No Way to Convince Kim to Give Up Nukes

By Michael J. Morell

During his 33-year career at CIA, Michael Morell served as Deputy Director for over three years, a job in which he managed the Agency's day-to-day operations, represented the Agency at the White House and Congress, and maintained the Agency's relationships with intelligence services and foreign leaders around the world.  Michael also served twice as Acting Director. Michael's senior assignments at CIA also included serving for two years as the Director of Intelligence, the Agency's top analyst, and for two years as Executive Director, the CIA's top administrator—managing human resources, the budget, security, and information technology. Michael was the only person who was both with President Bush on September 11th, and with President Obama on May 1st, when Bin Laden was brought to justice.

One of the key responsibilities of the Intelligence Community is to provide the president with the other guy’s perspective.  How does he/she see the world and the issues?  What is the person’s mindset, where does it come from, and can it be changed?  It is difficult, if not impossible, to craft a successful foreign policy without good answers to these questions.

So, how does North Korean leader Kim Jong-un see the world?  It is this question that is at the heart of the interesting last paragraph of an August 13th Op-Ed in the Wall Street Journal, co-authored by Secretary of Defense James Mattis and Secretary of State Rex Tillerson.  That paragraph read, in part, “North Korea now faces a choice.  Take a new path toward peace, prosperity, and international acceptance, or continue further down the dead alley of belligerence, poverty, and isolation.”

The choice, as so clearly outlined by Mattis and Tillerson, seems straightforward, even easy.  Why would anyone choose poverty and isolation over prosperity and international acceptance?  Why would anyone choose a “dead alley” over a “new path?”  Why doesn’t Kim make the obvious choice?  Why doesn’t he see that denuclearization would be good for North Korea?

The answer is that Kim does not see the world the way we do.  In Kim’s world, his current approach – Mattis and Tillerson’s “dead alley” – is by far the more attractive option.  Indeed, Kim does not see the “new path” as the opportunity we do.  Rather, he sees it as a trap.

Kim holds two beliefs that lead him to these conclusions.  First, Kim believes that the U.S. is intent on removing him and his regime from power and reuniting the Korean Peninsula on South Korea’s terms.  This is not true, but that is what he believes – driven by paranoia and misperceptions of U.S. and South Korean actions.

It is this belief that led his father and now him to pursue nuclear weapons and the ability to deliver them to the U.S. homeland.  Kim sees this capability as the ultimate deterrent against a U.S. attempt to overthrow him.  In his mind, the North’s strategic weapons capability says to the U.S., “If you move against me, I can bring unimaginable devastation upon you.  So, don’t mess with me.”  To Kim, the “dead alley,” is essential, and no amount of economic sanctions is likely to change that.

The response of U.S. diplomats to this analysis of Kim’s thinking is, “I understand.  We only need to change his mind about U.S. intentions.  We only need to convince him that we are not the threat he thinks we are.”  But that is easier said than done.  How do we convince Kim of that – particularly after U.S. military action in Serbia, Iraq, and Libya (by three different presidents) removed leaders from power, all without nuclear weapons to defend them.
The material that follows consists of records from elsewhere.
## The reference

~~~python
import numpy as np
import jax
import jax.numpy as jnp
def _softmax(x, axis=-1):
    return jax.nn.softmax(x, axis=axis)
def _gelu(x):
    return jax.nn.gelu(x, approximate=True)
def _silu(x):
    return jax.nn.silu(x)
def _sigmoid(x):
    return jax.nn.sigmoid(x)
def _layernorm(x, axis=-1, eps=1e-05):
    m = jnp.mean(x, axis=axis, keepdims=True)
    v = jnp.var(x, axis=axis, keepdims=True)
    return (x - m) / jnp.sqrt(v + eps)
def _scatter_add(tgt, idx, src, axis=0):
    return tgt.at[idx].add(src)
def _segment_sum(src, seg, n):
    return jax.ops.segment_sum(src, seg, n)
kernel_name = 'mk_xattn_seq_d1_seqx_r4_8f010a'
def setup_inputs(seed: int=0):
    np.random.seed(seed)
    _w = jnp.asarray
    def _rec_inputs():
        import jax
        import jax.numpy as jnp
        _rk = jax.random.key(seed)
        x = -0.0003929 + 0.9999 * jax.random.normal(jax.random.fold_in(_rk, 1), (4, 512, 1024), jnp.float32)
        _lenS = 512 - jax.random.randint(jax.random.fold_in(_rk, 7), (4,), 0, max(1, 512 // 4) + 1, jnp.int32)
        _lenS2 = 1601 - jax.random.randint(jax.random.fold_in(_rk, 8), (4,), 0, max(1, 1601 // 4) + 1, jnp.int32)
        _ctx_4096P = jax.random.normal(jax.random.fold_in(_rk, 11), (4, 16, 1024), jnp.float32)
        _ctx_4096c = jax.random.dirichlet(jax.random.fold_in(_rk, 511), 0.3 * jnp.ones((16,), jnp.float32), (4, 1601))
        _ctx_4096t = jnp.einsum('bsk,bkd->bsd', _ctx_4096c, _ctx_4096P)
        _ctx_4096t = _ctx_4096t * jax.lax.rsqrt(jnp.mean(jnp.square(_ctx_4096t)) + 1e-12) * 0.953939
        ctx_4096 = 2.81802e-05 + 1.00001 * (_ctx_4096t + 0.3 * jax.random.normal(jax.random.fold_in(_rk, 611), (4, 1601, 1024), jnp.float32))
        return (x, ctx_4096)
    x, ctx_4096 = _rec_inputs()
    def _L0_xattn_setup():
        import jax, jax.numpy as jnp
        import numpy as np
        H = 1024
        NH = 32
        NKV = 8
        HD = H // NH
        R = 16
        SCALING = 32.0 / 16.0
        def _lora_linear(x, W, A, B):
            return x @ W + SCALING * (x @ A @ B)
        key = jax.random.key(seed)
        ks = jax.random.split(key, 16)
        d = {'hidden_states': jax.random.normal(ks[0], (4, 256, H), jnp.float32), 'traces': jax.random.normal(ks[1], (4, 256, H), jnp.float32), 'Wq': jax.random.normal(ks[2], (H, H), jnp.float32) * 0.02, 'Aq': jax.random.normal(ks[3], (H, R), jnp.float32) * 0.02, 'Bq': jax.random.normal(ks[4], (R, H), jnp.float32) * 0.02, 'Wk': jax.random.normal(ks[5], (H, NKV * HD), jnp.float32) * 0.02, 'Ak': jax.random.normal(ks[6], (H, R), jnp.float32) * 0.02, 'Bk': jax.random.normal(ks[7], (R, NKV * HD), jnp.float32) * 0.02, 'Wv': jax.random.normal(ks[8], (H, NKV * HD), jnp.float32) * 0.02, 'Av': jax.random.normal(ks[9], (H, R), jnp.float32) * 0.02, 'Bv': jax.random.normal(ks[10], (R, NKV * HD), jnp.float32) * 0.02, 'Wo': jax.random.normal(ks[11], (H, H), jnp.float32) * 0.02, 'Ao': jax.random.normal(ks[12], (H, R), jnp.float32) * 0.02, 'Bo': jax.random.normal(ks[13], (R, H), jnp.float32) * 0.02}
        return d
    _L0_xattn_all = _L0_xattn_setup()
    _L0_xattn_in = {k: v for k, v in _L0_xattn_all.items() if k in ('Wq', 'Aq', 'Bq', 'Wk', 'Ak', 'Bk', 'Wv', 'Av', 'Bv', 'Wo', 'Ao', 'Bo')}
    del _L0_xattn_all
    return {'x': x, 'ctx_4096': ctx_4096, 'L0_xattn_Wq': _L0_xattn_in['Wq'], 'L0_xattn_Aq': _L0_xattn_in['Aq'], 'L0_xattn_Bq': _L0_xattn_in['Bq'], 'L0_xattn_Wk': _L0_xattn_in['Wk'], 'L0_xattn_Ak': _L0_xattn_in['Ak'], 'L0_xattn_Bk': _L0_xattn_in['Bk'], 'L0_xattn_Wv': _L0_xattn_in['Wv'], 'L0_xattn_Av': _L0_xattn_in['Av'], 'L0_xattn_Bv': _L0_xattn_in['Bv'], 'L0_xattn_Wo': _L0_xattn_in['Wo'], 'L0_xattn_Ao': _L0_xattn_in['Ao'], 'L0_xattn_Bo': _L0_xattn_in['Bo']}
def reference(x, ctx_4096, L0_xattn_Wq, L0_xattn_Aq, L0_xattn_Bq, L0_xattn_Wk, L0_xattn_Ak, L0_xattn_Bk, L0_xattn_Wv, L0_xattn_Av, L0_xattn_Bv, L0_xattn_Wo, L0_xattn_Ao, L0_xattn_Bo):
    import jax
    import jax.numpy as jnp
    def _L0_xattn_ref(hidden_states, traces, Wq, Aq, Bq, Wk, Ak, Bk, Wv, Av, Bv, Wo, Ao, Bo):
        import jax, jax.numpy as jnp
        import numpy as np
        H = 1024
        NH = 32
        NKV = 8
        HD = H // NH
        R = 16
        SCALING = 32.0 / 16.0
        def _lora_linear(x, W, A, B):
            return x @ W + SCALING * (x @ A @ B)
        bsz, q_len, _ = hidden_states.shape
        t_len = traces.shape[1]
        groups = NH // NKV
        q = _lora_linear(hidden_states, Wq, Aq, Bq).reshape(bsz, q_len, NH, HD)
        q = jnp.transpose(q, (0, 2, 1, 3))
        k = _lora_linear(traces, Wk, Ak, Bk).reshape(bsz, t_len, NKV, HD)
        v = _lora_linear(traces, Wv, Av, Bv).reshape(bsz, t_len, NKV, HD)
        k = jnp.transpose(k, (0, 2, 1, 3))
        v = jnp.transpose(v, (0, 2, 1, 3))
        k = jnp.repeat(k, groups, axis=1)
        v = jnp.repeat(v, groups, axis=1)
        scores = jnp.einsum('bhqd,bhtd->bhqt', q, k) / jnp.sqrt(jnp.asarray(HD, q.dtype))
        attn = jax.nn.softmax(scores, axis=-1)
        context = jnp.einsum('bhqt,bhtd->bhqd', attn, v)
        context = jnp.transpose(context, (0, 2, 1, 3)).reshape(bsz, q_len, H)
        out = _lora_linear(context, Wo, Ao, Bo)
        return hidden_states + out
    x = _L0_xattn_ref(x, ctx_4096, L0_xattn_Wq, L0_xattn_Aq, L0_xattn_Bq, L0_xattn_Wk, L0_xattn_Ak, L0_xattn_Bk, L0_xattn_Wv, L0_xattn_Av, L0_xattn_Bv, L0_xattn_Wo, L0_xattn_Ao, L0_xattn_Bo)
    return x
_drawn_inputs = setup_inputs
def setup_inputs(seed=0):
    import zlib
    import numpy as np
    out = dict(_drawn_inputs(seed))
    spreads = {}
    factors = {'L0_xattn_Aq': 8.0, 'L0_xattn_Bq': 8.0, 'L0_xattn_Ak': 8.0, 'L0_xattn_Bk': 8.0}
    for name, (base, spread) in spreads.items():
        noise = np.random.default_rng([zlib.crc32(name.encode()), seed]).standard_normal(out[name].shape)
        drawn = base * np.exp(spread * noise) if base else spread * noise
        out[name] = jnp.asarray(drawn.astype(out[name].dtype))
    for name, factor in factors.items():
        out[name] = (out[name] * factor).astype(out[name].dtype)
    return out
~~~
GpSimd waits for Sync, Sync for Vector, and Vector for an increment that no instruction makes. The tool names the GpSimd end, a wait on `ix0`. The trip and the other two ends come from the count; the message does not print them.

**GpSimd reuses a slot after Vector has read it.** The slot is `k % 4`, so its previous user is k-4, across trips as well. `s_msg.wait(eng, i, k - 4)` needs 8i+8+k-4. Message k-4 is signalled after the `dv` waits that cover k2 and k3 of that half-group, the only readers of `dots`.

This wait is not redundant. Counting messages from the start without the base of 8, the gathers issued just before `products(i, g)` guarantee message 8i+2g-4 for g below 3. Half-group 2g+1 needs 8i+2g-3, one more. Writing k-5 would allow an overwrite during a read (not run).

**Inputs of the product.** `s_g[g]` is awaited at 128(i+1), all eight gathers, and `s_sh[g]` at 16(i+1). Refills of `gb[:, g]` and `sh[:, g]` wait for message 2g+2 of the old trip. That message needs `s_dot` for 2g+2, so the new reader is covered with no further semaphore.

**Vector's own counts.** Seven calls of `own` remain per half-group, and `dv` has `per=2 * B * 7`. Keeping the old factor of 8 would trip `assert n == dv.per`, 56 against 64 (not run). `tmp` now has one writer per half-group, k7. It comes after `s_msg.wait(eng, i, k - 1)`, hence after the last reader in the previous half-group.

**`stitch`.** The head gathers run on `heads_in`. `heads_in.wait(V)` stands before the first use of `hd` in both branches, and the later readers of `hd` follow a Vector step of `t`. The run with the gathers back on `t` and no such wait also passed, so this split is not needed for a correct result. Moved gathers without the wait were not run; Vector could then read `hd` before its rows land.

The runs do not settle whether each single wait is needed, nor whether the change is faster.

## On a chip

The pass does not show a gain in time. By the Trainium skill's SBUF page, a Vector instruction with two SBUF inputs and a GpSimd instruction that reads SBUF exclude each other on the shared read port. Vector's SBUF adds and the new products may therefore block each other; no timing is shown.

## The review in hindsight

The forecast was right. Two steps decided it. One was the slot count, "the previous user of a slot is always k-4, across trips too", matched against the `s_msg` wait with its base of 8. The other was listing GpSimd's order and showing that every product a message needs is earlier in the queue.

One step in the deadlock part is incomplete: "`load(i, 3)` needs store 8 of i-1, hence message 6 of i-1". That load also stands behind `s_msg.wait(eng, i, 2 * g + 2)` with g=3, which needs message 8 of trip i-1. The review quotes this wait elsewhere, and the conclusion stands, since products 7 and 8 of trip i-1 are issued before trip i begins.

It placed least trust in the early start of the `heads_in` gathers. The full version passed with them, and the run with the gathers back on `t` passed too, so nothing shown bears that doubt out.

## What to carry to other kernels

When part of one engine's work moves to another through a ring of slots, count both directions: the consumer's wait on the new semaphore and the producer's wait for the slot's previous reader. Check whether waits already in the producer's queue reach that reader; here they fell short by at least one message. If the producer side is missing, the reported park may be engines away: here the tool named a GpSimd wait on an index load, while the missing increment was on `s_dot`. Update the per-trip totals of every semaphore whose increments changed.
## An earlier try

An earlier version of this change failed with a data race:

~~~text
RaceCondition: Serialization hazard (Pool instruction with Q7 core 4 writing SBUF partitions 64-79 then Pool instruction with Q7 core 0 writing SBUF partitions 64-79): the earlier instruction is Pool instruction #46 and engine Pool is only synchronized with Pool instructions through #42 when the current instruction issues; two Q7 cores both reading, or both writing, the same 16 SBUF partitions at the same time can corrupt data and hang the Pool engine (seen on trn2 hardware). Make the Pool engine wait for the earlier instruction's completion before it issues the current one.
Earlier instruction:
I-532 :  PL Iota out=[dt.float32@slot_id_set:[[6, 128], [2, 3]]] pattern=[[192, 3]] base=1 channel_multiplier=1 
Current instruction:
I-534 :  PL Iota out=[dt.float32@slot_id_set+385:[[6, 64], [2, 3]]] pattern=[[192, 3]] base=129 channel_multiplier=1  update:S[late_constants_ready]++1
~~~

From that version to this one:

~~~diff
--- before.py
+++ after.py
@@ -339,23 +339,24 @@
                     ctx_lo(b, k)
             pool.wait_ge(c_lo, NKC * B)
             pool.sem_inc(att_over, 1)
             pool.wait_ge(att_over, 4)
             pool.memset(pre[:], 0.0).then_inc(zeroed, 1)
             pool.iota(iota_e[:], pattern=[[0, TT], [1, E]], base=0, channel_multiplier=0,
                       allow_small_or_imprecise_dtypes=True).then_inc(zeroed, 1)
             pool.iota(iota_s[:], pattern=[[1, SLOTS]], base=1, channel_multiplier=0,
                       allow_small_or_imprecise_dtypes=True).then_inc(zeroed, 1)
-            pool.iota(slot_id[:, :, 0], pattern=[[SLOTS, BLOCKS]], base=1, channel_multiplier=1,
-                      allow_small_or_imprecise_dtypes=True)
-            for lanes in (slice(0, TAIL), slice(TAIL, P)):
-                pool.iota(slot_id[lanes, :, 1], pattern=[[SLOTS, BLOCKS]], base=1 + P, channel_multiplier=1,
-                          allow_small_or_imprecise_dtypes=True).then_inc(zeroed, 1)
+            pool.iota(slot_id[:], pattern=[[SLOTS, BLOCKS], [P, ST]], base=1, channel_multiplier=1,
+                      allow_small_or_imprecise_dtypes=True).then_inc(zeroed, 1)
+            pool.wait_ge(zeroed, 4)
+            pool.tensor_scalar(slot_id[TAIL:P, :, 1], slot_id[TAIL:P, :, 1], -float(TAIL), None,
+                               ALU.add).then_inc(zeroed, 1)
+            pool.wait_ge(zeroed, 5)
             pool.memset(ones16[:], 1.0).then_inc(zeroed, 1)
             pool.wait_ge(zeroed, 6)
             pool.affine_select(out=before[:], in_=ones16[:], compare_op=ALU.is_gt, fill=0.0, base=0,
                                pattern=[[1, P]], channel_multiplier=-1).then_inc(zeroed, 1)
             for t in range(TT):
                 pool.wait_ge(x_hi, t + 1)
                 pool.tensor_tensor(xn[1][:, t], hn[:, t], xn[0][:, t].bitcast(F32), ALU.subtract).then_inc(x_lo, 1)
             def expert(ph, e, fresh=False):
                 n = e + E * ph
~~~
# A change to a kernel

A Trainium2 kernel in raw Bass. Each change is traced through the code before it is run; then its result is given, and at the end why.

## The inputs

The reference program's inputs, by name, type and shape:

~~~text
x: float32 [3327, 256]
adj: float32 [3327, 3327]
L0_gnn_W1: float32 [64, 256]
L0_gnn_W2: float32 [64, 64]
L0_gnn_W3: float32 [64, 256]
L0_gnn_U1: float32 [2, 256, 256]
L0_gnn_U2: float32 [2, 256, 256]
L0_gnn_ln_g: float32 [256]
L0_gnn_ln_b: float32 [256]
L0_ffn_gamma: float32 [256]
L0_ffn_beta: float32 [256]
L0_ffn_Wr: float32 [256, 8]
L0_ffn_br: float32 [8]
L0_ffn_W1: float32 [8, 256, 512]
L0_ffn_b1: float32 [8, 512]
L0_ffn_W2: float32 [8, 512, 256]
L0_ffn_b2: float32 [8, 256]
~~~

But since the history of intelligence analysis is littered with examples of analysts telling diplomats what they could not accomplish, only to have them accomplish it, let’s assume that we can convince Kim that we are not a threat.  Let’s assume that we can convince him that he does not need to go down the “dead alley” in order to protect himself.  This is where Kim’s second key belief comes into play.
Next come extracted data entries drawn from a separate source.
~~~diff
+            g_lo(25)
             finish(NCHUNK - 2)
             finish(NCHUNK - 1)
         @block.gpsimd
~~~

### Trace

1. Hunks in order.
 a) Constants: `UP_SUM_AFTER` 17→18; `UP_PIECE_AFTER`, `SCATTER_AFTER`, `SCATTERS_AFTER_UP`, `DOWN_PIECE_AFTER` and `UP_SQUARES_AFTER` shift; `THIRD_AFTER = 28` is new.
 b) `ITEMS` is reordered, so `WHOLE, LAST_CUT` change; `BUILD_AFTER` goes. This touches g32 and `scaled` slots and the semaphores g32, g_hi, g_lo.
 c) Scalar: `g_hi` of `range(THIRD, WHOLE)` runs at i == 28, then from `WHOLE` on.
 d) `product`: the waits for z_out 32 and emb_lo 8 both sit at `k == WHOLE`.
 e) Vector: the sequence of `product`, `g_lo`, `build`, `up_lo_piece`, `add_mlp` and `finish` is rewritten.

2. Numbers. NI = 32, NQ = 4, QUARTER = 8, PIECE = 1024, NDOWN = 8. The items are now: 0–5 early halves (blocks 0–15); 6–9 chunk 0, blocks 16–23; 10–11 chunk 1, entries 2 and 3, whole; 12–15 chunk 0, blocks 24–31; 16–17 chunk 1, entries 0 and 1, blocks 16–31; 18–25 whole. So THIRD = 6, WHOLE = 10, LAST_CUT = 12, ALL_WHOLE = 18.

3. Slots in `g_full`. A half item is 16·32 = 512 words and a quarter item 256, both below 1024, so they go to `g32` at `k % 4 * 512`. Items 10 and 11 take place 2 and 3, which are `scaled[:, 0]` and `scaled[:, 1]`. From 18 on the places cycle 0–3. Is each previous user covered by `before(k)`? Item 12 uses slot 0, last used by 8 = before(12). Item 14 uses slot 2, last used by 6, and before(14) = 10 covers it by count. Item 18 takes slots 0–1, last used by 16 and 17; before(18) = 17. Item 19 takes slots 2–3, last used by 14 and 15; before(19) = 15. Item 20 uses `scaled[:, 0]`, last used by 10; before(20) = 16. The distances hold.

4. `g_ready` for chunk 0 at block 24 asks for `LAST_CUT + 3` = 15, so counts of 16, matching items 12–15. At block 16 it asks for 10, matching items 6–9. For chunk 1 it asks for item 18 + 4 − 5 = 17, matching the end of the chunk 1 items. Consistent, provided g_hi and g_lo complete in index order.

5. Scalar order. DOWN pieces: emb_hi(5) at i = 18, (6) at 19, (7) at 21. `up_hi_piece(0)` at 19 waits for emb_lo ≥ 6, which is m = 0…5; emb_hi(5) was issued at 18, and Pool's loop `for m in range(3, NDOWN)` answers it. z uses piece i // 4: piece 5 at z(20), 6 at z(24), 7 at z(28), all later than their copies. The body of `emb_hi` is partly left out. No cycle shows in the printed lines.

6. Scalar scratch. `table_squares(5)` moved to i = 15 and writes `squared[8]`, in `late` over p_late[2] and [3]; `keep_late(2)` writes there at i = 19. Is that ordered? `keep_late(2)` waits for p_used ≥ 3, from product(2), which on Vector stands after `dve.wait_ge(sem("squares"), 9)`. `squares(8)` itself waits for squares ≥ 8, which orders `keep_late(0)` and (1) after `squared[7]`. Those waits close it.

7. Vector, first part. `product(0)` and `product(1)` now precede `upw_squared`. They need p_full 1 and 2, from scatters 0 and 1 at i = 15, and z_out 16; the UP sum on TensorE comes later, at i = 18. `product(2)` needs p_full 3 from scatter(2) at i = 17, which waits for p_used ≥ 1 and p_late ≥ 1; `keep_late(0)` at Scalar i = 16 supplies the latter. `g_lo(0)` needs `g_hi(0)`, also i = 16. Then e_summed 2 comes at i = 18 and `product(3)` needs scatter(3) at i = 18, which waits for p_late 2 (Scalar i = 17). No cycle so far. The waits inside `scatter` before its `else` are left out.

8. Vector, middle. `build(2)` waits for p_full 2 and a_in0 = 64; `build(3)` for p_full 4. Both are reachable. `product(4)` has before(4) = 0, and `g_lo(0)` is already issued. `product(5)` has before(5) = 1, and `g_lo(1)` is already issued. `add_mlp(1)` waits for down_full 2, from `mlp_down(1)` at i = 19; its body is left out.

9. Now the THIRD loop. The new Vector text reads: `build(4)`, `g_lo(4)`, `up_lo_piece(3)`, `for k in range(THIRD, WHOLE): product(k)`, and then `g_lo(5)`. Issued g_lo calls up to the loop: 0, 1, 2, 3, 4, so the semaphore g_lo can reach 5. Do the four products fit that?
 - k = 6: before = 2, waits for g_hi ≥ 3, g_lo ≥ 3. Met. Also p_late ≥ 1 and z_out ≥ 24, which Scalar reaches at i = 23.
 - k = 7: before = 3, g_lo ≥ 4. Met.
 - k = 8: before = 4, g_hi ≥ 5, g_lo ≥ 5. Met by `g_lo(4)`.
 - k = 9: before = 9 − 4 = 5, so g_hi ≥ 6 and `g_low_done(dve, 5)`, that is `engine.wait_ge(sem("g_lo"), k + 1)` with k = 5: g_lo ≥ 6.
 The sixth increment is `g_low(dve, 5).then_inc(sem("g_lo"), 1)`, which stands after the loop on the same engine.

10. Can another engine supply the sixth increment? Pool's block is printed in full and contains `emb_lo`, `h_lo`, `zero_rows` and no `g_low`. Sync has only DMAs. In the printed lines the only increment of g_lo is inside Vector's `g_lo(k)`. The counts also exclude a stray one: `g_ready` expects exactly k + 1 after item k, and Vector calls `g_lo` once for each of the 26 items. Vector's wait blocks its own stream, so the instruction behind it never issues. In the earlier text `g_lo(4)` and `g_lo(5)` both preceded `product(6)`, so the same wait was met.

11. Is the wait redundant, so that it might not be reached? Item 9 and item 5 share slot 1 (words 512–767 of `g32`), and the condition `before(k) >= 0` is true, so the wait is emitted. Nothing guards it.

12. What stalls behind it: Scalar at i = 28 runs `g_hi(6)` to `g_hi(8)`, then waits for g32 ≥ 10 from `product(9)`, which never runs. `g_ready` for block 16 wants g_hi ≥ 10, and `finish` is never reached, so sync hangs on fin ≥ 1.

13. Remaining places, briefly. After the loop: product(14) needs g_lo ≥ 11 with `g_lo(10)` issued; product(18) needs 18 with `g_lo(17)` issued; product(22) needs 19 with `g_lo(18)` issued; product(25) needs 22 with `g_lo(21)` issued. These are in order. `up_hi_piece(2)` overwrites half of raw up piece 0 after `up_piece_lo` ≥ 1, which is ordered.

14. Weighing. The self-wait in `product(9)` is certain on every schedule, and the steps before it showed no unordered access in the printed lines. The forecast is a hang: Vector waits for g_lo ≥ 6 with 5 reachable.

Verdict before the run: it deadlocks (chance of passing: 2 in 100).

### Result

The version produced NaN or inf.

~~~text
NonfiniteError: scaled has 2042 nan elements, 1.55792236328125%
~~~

Kim also believes that his own politics require that North Korea have an enemy, and that it remain closed to the outside world.  He needs an enemy because it is the way he justifies to his people the sacrifices that he asks them to make.  And he needs to keep his country closed because he fears that an opening would result in his people seeing the enormous gaps that exist between North Korea and virtually everywhere else in the world.

Kim believes that the loss of the U.S. as an enemy and a much better understanding on the part of his people about the rest of the world would probably lead to his political demise.  Thus, Kim views the “new path” as the “perilous path,” even if he no longer feared the U.S.
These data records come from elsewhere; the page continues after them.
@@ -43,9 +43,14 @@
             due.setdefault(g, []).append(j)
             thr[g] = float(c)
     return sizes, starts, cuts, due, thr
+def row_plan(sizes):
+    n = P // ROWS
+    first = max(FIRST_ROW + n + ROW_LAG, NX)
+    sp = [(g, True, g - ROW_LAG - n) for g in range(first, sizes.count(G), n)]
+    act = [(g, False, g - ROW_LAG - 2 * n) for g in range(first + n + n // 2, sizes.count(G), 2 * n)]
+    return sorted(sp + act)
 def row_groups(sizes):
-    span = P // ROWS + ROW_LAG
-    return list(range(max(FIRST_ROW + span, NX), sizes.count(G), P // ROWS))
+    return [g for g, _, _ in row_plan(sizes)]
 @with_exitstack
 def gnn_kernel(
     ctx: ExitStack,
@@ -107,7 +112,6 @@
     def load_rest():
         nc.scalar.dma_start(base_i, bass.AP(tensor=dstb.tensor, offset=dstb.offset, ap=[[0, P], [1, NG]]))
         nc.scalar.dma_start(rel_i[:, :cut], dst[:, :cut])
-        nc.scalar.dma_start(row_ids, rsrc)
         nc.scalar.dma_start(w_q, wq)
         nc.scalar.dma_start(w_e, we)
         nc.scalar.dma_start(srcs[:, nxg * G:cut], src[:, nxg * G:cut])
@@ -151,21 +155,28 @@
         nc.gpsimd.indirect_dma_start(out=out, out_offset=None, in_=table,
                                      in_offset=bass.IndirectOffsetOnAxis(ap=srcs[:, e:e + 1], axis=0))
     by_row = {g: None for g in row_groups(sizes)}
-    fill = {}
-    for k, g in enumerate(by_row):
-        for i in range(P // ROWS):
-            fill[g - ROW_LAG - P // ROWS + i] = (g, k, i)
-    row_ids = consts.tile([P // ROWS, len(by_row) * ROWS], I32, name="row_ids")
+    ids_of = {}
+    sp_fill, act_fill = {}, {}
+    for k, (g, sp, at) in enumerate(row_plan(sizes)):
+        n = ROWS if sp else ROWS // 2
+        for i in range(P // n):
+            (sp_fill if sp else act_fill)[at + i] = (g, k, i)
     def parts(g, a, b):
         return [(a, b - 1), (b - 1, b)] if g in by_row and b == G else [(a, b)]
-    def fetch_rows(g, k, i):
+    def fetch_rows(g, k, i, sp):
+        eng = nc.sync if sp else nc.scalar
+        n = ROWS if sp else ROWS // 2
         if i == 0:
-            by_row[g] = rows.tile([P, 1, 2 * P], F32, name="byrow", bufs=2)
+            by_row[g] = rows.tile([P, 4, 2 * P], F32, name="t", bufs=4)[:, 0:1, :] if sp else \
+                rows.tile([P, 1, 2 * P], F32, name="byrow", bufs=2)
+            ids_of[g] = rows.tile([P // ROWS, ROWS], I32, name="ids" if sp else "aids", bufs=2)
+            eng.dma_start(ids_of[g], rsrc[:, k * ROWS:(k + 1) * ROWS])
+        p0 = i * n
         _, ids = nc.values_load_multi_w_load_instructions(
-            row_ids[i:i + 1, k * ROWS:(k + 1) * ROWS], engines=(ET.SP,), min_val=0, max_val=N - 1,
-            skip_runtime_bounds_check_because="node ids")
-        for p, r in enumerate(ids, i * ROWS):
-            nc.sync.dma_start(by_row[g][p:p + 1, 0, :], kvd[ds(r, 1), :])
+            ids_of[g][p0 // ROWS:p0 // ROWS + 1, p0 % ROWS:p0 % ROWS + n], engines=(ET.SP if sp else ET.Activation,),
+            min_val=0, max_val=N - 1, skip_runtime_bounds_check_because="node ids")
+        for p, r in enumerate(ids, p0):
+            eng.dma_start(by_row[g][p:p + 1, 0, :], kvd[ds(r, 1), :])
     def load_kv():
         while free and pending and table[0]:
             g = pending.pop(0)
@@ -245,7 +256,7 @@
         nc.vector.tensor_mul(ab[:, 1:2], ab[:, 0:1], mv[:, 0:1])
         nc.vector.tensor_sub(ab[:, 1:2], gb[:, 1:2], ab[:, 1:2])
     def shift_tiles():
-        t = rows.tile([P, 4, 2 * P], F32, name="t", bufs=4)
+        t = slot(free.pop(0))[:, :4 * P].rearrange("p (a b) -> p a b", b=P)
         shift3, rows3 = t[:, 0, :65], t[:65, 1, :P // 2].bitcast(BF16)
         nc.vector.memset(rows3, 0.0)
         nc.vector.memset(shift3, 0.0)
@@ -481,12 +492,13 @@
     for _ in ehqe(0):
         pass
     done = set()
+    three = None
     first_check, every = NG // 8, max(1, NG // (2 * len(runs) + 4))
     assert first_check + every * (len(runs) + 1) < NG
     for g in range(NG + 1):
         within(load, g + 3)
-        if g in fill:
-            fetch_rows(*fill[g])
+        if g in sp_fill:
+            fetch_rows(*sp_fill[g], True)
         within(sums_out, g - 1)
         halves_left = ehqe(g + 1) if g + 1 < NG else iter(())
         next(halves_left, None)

Is there a diplomatic solution to the problem of North Korea’s strategic weapons program?  I doubt it.  But if there is, it would have to be one that is crafted to convince Kim that he does not need the weapons to protect himself, but also one that allows him both to continue to portray the U.S. as a threat and to keep his country sealed from outside information and influence – all the while explaining to his people that the North really did not need the nuclear weapons that he told them they did and that he has sold to them as his key achievement as their leader.

Absent a diplomatic solution, we face the choice of taking military action that would not be fully effective in destroying Kim’s strategic weapons, and that would unleash horrific destruction on South Korea and perhaps Japan, or accepting Kim’s strategic weapons and containing and deterring them, but that would always carry with it the risk of nuclear attack.

This is why North Korea will be seen as the national security issue of Trump’s presidency.  As he manages that, it would be good for the president to understand and consider how Kim sees the world.